Berita

Surat Gibran Tidak Ditanggapi Oleh Menteri Pendidikan, Partai X Soroti Teori Henry Fayol
Berita Terbaru

Surat Gibran Tidak Ditanggapi Oleh Menteri Pendidikan, Partai X Soroti Teori Henry Fayol

Wakil Presiden RI Gibran Rakabuming Raka membagikan pengalaman pribadinya saat menjabat sebagai Wali Kota Surakarta dalam sebuah acara pengarahan di Hotel Sheraton, Jakarta. Di hadapan para peserta, Gibran mengungkapkan bahwa surat yang dikirimkannya kepada Menteri Pendidikan dan Kebudayaan kala itu, Nadiem Makarim, terkait berbagai permasalahan pendidikan, tidak pernah mendapatkan balasan.

Gibran menjelaskan bahwa surat tersebut berisi keluhan tentang kebijakan zonasi, program Merdeka Belajar, dan pengawasan sekolah. Ia menyebutkan bahwa, meskipun sudah dikonfirmasi dengan Sekretaris Daerah dan Kepala Dinas Pendidikan di Solo, surat tersebut ternyata tidak mendapat tanggapan resmi.

“Surat ini saya kirim waktu masih menjabat sebagai Wali Kota. Setelah dicek, ternyata belum ada respons,” ujar Gibran seraya menunjukkan isi surat tersebut di layar presentasi.

Gibran menyatakan keyakinannya bahwa di bawah kepemimpinan Menteri Pendidikan Abdul Mu'ti yang saat ini menjabat, permasalahan pendidikan diharapkan akan lebih responsif dihadapi.

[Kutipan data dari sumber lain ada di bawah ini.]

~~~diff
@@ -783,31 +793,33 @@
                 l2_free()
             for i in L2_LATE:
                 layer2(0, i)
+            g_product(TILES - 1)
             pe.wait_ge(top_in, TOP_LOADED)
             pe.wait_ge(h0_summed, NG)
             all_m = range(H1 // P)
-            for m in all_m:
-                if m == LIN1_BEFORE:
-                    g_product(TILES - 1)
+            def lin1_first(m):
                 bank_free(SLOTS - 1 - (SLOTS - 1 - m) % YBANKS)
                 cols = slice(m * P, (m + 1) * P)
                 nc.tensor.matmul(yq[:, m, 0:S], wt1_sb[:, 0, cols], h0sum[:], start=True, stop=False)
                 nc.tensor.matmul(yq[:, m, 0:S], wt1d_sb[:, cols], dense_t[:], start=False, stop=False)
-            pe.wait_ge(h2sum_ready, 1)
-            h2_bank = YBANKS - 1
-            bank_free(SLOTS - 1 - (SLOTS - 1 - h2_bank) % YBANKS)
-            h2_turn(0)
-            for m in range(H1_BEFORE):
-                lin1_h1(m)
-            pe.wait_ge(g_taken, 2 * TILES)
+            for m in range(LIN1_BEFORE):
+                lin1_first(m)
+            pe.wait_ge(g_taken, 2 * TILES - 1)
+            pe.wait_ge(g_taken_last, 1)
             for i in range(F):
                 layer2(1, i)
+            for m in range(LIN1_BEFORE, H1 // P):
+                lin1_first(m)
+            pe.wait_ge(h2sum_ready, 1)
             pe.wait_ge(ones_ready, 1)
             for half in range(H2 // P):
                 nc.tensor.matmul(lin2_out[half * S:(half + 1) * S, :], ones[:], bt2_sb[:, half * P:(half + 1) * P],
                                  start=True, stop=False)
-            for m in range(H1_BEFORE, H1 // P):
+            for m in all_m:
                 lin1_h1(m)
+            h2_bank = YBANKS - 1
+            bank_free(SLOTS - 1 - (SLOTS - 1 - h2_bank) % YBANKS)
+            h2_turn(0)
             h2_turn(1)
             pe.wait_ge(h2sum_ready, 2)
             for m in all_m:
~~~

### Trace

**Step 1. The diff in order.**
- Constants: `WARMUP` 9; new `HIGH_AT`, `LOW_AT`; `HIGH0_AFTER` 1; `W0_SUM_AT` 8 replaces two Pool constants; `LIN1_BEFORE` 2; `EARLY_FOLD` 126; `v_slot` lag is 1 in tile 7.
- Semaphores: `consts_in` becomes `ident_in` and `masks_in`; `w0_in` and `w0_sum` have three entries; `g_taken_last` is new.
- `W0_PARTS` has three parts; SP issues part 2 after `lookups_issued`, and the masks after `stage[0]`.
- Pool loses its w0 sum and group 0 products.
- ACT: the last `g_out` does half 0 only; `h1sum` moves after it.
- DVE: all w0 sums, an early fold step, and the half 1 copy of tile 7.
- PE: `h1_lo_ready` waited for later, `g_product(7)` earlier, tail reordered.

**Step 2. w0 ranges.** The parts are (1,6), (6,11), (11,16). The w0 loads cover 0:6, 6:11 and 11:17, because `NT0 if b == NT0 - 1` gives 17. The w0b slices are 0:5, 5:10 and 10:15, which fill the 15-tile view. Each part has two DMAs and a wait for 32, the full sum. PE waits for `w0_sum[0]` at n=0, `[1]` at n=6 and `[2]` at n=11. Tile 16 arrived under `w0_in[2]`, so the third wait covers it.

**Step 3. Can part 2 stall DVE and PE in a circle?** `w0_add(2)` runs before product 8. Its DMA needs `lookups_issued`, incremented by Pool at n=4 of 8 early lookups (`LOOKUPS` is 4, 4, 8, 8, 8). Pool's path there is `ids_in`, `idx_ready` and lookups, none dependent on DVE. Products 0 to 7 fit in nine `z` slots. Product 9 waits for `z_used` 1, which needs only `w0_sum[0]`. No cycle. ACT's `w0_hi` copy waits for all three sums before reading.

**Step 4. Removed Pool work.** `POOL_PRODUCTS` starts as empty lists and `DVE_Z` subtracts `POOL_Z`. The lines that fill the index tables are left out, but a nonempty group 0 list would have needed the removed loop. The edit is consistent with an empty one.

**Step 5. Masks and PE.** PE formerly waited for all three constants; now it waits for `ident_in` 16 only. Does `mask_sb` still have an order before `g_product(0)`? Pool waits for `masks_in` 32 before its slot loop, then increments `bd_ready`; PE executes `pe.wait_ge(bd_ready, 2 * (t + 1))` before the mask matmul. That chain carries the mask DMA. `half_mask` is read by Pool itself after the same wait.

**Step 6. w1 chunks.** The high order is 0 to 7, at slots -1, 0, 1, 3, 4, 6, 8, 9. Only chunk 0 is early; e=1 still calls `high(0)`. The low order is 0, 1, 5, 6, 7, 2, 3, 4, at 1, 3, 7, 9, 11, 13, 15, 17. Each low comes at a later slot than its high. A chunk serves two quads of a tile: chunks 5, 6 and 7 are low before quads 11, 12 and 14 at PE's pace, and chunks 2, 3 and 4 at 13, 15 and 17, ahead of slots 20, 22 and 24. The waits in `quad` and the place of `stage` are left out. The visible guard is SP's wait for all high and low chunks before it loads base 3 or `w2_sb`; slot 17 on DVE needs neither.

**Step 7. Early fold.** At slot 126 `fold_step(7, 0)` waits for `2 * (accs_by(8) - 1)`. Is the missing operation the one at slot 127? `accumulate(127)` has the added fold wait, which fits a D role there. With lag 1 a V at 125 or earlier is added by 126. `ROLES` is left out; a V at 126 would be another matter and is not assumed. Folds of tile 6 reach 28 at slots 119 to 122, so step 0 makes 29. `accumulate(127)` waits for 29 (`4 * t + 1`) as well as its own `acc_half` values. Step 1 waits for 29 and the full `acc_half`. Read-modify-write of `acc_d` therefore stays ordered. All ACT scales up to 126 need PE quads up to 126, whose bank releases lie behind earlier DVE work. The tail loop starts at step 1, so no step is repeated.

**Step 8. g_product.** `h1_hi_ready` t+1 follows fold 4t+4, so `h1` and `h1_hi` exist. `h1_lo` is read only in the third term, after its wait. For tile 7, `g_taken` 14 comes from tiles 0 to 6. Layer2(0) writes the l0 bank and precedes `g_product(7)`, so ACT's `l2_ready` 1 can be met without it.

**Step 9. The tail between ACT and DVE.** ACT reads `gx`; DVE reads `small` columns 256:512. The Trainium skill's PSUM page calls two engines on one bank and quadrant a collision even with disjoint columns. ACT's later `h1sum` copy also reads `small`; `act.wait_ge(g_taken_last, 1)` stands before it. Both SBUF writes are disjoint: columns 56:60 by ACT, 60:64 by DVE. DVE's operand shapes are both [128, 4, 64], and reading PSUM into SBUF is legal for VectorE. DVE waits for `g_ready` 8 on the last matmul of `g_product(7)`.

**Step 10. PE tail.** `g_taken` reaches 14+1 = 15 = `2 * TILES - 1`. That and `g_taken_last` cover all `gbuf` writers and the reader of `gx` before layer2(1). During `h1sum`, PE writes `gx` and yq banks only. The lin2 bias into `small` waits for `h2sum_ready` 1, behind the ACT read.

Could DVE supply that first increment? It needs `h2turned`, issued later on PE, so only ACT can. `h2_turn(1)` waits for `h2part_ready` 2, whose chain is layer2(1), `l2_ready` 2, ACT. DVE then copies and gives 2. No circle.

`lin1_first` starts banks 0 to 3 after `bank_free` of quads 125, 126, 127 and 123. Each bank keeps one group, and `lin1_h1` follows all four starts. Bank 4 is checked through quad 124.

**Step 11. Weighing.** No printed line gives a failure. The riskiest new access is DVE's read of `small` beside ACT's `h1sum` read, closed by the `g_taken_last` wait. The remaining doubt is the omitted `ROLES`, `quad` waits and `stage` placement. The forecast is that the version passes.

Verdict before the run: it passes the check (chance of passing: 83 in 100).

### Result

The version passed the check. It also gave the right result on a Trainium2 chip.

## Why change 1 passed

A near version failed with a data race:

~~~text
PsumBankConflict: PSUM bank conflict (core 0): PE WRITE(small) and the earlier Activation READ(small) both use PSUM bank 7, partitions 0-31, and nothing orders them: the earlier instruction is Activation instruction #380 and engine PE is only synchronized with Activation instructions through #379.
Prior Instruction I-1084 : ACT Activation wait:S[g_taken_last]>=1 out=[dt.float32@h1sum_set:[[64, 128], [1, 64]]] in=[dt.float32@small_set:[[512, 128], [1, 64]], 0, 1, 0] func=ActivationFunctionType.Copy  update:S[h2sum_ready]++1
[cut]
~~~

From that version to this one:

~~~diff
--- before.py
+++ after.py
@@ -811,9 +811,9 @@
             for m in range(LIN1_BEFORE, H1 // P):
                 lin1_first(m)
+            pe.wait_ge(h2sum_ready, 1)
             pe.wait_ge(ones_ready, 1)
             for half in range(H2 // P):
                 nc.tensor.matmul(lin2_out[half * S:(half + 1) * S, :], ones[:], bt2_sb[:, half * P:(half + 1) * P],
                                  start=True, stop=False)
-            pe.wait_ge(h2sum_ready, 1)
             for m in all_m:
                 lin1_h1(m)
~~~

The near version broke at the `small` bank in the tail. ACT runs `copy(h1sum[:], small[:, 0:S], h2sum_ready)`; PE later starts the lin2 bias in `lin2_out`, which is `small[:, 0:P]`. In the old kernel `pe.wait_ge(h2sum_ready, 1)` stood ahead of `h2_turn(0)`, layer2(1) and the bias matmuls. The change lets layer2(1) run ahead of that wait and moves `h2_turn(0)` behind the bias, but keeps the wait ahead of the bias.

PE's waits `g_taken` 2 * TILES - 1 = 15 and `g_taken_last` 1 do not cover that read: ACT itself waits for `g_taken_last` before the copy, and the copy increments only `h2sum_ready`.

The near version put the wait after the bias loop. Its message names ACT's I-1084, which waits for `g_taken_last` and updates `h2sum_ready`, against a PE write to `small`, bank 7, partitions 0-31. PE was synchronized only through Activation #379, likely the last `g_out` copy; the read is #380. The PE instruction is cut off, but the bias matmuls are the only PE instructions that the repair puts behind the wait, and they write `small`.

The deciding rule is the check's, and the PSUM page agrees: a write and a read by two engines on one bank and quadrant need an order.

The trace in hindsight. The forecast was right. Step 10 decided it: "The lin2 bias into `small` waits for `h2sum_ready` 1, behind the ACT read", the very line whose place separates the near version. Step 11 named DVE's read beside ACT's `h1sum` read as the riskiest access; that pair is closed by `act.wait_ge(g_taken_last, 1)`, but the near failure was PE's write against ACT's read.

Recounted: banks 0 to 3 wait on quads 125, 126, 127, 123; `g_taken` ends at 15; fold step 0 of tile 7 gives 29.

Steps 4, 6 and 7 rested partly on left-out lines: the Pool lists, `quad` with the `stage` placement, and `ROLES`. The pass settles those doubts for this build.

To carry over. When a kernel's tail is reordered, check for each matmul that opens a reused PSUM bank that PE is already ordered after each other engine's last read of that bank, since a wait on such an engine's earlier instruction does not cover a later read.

Ia berharap kolaborasi antara pemerintah pusat dan daerah dalam bidang pendidikan dapat semakin meningkat ke depannya.

Wakil Sekretaris Jenderal Partai X, Aziza Mukti, turut menyoroti pentingnya efektivitas manajemen pemerintahan. Mengutip teori manajemen dari Henri Fayol, Aziza menegaskan bahwa seorang pemimpin sebaiknya tidak mengelola lebih dari 15 orang secara langsung agar komunikasi tetap efektif dan koordinasi berjalan optimal.

“Prinsip ini menekankan pentingnya struktur organisasi yang jelas dan komunikasi yang efisien agar setiap anggota tim dapat berfungsi optimal,” ungkap Aziza.

Aziza menilai, situasi yang dialami Gibran mencerminkan masalah struktural dalam manajemen pemerintahan yang seringkali berfokus pada jumlah pegawai, tetapi kurang memperhatikan kualitas responsivitas. Ia pun mengusulkan konsep "small government, big welfare" atau "pemerintahan kecil, kesejahteraan besar", yang menitikberatkan pada efisiensi dan efektivitas dalam pengelolaan sumber daya.